Article: article from journal or magazin.
A spatial accommodation by neighboring cells is required for organ initiation in Arabidopsis.
Lateral root formation in plants can be studied as the process of interaction between chemical signals and physical forces during development. Lateral root primordia grow through overlying cell layers that must accommodate this incursion. Here, we analyze responses of the endodermis, the immediate neighbor to an initiating lateral root.
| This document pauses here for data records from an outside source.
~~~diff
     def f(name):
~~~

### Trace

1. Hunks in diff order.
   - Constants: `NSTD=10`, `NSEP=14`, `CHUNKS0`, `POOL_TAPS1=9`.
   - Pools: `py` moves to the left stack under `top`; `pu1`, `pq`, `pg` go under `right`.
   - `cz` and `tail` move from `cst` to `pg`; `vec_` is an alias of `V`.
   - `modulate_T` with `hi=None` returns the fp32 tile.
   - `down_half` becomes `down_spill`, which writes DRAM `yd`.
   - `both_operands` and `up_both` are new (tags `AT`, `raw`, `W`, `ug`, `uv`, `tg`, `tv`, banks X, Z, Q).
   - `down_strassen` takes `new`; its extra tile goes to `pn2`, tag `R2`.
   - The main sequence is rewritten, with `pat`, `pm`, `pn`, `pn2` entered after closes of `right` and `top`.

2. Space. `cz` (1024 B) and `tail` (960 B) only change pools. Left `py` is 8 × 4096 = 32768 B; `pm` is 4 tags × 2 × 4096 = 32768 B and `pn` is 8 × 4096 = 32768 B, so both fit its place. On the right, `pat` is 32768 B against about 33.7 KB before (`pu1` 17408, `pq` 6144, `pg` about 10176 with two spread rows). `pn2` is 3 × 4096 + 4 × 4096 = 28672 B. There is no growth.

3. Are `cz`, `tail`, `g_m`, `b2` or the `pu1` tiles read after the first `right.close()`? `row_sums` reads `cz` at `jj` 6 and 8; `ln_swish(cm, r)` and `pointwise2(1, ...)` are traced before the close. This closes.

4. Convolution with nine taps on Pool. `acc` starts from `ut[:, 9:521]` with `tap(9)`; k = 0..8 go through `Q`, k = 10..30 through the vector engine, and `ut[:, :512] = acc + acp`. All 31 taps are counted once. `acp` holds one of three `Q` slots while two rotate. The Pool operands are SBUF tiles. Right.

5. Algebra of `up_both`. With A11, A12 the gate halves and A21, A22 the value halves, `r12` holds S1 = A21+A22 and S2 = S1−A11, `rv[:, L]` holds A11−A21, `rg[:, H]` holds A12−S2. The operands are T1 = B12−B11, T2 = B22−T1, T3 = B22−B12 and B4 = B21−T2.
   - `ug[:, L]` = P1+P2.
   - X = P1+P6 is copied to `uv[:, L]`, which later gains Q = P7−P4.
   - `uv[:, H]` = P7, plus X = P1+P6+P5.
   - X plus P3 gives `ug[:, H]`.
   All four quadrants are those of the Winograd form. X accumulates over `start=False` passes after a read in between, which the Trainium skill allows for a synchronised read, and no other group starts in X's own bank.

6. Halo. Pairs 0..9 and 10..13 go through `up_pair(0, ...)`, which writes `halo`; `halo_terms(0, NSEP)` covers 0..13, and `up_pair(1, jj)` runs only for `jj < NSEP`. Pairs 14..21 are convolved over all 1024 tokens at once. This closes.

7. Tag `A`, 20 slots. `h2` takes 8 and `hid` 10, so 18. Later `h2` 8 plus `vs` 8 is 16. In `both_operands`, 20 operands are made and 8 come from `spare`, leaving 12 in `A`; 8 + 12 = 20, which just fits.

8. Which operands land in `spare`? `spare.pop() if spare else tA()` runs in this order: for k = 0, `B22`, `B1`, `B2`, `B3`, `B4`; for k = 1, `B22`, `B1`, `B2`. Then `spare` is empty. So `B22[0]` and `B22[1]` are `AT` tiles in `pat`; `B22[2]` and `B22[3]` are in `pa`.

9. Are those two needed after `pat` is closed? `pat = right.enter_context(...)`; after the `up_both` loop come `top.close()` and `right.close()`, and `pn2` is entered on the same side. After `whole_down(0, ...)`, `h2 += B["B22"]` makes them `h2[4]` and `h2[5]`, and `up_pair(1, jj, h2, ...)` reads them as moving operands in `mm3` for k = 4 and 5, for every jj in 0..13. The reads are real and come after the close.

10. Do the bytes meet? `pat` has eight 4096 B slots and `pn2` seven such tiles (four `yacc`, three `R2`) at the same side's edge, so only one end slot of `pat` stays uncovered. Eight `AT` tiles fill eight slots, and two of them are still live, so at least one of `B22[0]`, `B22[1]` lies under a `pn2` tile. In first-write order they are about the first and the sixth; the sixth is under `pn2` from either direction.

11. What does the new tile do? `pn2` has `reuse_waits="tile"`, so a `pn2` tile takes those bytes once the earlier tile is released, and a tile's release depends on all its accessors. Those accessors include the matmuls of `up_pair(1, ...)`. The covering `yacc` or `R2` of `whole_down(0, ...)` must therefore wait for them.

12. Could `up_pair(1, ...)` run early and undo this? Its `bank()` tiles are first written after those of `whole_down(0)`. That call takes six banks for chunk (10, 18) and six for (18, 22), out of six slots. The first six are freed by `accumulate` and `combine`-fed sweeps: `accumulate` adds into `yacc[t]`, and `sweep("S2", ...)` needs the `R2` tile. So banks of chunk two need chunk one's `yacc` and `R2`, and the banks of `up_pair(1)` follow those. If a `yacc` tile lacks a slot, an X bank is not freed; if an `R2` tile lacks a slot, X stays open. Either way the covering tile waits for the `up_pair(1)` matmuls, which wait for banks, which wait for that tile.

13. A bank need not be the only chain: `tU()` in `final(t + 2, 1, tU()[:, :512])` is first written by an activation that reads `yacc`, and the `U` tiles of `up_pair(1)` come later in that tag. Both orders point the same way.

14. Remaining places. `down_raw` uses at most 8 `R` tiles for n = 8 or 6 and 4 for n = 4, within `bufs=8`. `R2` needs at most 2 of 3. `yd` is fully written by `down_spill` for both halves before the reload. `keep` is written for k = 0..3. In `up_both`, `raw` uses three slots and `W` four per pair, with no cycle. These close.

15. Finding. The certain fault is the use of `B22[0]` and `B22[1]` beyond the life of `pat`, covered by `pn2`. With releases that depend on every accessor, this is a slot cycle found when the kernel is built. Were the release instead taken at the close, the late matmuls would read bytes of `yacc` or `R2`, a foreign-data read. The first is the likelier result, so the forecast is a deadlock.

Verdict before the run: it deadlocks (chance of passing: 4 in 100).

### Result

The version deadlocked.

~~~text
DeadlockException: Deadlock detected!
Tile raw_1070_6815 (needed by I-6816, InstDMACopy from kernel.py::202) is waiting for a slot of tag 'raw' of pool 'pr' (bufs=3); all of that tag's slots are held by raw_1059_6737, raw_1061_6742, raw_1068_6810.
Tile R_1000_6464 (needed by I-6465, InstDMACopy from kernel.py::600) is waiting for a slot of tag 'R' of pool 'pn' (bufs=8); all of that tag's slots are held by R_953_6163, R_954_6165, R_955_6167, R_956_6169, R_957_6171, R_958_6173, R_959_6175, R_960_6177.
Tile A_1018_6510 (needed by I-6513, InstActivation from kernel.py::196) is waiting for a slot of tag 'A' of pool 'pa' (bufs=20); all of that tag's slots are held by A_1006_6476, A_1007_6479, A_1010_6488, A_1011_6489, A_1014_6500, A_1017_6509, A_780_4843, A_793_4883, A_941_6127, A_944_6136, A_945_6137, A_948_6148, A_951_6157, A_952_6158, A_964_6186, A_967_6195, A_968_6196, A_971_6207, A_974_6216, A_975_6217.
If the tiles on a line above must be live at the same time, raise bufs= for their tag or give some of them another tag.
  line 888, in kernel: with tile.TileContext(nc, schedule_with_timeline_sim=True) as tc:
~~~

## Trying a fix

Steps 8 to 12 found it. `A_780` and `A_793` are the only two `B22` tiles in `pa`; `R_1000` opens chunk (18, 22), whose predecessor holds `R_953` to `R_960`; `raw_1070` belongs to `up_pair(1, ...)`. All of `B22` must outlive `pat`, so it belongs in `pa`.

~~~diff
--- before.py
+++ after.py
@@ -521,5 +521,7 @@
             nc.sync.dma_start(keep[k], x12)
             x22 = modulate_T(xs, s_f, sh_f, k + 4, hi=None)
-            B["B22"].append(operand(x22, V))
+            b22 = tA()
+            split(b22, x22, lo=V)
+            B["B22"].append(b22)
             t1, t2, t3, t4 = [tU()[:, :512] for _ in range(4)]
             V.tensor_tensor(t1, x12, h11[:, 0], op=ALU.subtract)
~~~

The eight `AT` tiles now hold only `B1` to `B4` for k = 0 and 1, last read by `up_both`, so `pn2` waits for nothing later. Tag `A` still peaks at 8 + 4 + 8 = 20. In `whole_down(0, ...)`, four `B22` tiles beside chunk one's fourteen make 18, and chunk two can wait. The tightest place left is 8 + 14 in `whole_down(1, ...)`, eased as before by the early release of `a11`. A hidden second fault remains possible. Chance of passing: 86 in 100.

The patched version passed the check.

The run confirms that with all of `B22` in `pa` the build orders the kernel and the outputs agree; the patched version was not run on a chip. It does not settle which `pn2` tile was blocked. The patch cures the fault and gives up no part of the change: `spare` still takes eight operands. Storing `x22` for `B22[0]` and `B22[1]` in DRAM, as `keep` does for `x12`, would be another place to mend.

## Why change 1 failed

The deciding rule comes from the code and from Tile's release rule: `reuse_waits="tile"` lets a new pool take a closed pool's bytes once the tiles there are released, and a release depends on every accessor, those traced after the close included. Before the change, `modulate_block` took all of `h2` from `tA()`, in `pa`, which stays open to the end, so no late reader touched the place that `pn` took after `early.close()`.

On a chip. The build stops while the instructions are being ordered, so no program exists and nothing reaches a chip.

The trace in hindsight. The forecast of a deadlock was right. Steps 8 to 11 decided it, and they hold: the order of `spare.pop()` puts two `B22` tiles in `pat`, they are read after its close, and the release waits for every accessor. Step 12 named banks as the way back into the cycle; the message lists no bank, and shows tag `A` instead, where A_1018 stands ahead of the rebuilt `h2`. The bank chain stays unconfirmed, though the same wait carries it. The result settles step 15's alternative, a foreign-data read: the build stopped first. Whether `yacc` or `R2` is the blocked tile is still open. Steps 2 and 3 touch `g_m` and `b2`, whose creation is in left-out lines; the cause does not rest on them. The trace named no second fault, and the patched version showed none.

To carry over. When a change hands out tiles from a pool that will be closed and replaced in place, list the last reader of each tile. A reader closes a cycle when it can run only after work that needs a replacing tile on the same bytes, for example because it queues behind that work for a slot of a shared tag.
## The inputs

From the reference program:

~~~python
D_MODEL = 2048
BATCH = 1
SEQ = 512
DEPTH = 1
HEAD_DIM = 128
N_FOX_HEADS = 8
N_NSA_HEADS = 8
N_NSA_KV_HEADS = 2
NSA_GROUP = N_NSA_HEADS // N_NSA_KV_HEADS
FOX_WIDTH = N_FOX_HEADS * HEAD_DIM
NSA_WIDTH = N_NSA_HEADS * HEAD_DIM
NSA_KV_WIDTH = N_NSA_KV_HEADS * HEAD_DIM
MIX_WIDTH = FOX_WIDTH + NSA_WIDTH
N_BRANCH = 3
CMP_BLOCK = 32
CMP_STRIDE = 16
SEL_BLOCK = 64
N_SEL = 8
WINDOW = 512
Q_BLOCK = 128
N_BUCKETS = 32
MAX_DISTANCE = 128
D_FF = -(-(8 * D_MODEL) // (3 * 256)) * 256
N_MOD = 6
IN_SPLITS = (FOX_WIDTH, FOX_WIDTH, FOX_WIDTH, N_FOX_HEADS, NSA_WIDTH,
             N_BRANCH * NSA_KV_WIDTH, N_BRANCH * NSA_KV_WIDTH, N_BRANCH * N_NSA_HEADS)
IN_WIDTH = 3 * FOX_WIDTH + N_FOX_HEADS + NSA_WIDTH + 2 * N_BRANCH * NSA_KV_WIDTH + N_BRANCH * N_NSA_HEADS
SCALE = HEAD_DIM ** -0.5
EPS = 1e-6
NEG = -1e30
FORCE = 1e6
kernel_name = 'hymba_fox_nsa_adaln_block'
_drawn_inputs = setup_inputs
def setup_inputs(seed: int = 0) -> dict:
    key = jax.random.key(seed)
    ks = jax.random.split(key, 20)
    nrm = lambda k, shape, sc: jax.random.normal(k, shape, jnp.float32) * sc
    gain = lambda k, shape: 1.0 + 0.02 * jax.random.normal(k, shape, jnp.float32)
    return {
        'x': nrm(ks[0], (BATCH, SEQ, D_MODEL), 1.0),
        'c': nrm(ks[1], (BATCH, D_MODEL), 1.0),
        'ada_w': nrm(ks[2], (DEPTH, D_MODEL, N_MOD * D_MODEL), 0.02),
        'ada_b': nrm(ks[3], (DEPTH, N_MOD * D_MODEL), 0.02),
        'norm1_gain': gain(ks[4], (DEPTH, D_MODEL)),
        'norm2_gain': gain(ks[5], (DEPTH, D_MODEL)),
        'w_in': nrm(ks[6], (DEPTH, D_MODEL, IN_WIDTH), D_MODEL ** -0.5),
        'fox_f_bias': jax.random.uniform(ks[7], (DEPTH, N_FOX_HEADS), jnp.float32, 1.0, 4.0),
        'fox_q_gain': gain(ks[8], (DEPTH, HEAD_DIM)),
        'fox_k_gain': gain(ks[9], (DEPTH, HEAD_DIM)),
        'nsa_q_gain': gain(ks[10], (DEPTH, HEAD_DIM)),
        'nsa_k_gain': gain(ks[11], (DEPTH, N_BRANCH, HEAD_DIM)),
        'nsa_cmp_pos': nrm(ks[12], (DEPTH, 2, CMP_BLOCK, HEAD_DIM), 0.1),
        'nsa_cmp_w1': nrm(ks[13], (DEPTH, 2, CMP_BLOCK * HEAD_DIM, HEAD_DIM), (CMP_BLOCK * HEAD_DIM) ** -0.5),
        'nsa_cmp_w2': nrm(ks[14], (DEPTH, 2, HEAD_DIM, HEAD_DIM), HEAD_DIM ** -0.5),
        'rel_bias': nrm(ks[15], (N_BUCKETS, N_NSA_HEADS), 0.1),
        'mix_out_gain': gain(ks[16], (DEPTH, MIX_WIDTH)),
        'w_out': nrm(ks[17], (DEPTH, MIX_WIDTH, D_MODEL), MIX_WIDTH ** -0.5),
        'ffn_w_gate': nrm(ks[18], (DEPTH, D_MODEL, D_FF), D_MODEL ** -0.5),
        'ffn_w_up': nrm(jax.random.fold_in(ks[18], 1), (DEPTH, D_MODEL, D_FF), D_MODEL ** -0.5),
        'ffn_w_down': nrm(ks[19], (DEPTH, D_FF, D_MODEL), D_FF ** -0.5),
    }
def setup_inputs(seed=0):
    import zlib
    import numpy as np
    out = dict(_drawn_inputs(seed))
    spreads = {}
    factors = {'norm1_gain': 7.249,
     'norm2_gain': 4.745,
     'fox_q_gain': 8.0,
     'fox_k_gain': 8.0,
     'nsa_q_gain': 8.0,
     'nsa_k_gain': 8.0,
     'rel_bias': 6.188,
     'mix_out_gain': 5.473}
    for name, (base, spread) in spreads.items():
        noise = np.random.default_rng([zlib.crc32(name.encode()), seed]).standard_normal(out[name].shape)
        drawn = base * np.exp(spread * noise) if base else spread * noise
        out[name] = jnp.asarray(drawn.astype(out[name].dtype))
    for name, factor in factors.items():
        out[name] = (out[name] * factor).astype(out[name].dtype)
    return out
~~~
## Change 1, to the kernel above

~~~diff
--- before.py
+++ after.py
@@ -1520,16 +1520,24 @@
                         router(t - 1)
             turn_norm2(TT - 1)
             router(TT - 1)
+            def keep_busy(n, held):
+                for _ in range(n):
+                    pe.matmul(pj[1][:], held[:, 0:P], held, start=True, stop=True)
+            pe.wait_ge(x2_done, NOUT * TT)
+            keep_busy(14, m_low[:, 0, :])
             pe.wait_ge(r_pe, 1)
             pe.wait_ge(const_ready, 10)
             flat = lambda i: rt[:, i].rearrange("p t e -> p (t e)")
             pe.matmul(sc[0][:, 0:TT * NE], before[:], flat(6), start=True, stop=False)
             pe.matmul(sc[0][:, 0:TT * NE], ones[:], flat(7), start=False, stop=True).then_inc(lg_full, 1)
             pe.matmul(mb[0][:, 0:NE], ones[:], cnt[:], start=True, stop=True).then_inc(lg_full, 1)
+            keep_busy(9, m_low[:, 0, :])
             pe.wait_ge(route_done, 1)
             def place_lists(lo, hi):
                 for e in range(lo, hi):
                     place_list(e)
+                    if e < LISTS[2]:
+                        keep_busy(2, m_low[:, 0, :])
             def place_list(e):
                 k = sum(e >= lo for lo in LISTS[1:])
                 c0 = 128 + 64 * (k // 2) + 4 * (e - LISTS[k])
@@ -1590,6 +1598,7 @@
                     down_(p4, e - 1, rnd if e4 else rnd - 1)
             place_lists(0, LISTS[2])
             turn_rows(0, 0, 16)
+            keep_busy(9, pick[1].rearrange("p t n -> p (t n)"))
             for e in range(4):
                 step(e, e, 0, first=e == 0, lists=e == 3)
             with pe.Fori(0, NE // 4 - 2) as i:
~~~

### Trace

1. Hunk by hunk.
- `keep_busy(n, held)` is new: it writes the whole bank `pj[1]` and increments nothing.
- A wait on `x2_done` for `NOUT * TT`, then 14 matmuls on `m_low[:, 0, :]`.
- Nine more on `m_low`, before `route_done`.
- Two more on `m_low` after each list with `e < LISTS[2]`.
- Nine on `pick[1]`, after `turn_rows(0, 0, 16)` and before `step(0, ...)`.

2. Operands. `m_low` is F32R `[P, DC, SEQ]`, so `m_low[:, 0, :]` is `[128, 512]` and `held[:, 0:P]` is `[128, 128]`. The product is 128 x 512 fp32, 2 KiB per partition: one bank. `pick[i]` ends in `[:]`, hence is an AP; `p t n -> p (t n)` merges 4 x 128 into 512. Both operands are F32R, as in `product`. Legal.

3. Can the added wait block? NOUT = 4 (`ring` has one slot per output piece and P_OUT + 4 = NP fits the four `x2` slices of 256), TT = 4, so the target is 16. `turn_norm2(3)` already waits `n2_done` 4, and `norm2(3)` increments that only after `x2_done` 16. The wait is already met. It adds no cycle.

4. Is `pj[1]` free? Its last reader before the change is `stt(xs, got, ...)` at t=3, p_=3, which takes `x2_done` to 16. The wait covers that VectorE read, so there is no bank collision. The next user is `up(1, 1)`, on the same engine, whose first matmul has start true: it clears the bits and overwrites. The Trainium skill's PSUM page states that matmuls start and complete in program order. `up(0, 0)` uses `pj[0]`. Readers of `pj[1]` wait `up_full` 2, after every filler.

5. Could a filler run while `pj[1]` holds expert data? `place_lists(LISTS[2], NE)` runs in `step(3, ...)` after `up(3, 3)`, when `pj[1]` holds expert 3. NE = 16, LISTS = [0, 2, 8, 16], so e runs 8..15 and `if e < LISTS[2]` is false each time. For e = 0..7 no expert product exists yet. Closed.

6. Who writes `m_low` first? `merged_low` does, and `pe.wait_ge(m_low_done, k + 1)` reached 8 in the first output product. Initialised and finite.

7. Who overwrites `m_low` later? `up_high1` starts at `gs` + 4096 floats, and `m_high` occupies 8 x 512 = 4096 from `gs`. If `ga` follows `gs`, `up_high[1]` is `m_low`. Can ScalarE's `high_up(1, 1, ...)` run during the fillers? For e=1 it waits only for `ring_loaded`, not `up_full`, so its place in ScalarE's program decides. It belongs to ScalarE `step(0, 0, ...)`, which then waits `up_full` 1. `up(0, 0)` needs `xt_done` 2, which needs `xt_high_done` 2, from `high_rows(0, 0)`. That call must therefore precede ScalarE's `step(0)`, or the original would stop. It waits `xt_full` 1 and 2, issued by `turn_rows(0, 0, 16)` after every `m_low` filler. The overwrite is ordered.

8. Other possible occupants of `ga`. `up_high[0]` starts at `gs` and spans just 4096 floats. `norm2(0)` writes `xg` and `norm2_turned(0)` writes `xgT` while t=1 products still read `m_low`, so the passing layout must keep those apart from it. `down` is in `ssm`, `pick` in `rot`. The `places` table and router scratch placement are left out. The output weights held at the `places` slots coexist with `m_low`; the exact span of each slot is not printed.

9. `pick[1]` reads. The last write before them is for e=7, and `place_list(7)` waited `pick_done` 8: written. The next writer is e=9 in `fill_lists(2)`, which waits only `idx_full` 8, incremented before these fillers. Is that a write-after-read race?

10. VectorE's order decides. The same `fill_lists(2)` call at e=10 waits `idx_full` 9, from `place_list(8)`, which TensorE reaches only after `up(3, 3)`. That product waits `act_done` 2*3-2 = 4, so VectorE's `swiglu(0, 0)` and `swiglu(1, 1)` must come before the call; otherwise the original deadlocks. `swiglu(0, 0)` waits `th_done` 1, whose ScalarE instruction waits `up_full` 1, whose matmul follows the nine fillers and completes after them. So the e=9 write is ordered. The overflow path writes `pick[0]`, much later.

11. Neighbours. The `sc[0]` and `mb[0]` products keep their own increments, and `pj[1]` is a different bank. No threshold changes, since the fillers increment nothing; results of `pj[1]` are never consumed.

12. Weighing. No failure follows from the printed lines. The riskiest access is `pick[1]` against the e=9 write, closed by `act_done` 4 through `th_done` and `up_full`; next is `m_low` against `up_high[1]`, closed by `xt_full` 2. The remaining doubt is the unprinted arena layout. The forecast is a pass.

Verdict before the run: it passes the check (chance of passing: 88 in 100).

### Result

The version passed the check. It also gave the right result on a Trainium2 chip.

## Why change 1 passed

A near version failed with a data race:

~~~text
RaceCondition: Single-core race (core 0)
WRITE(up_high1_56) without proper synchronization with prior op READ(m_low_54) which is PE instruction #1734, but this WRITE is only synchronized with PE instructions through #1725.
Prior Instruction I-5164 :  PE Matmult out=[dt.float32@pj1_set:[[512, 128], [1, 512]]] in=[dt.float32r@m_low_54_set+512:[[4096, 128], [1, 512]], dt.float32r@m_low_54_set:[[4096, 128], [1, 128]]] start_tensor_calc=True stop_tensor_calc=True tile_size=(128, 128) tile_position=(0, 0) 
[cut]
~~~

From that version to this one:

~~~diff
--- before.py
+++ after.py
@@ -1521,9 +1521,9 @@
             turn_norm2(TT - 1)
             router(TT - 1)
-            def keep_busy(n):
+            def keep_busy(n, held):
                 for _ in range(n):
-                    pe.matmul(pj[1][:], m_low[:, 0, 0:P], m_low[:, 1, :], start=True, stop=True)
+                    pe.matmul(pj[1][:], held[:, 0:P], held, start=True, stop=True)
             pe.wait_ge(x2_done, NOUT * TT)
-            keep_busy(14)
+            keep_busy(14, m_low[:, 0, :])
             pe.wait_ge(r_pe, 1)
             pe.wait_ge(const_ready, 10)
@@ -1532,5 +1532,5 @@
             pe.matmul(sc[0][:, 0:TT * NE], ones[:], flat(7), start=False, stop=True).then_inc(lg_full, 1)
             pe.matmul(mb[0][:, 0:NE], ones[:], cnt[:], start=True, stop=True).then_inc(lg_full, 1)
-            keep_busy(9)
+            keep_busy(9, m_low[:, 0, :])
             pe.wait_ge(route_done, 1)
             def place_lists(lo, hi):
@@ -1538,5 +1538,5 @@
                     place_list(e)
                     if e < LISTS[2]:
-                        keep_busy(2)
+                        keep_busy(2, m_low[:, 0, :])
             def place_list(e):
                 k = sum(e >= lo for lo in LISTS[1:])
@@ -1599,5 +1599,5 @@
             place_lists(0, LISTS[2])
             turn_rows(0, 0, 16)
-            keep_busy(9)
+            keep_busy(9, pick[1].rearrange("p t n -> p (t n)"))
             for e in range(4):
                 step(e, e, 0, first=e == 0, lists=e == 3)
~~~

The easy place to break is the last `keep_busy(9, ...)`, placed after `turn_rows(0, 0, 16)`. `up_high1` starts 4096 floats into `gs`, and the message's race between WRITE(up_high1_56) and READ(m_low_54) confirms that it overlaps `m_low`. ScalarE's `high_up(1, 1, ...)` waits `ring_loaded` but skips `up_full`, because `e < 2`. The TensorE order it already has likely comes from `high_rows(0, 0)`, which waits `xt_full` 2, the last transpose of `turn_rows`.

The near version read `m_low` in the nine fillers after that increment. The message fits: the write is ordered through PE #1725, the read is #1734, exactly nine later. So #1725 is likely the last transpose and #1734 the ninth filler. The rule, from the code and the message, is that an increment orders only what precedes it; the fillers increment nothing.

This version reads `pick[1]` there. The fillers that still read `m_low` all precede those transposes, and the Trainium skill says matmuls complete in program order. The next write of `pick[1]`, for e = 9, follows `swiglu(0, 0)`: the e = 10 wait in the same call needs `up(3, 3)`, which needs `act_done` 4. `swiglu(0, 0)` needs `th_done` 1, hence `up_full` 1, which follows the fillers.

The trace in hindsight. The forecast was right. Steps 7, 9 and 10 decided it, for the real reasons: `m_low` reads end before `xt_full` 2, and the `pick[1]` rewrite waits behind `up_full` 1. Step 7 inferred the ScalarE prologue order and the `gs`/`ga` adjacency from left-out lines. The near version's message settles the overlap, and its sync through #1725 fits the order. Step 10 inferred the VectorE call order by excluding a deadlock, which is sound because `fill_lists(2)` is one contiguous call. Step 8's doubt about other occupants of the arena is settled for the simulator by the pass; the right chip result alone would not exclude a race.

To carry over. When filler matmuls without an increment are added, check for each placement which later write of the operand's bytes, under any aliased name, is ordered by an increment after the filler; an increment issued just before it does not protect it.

Endodermal cells overlying lateral root primordia lose volume, change shape, and relinquish their tight junction-like diffusion barrier to make way for the emerging lateral root primordium. Endodermal feedback is absolutely required for initiation and growth of lateral roots, and we provide evidence that this is mediated by controlled volume loss in the endodermis. We propose that turgidity and rigid cell walls, typical of plants, impose constraints that are specifically modified for a given developmental process.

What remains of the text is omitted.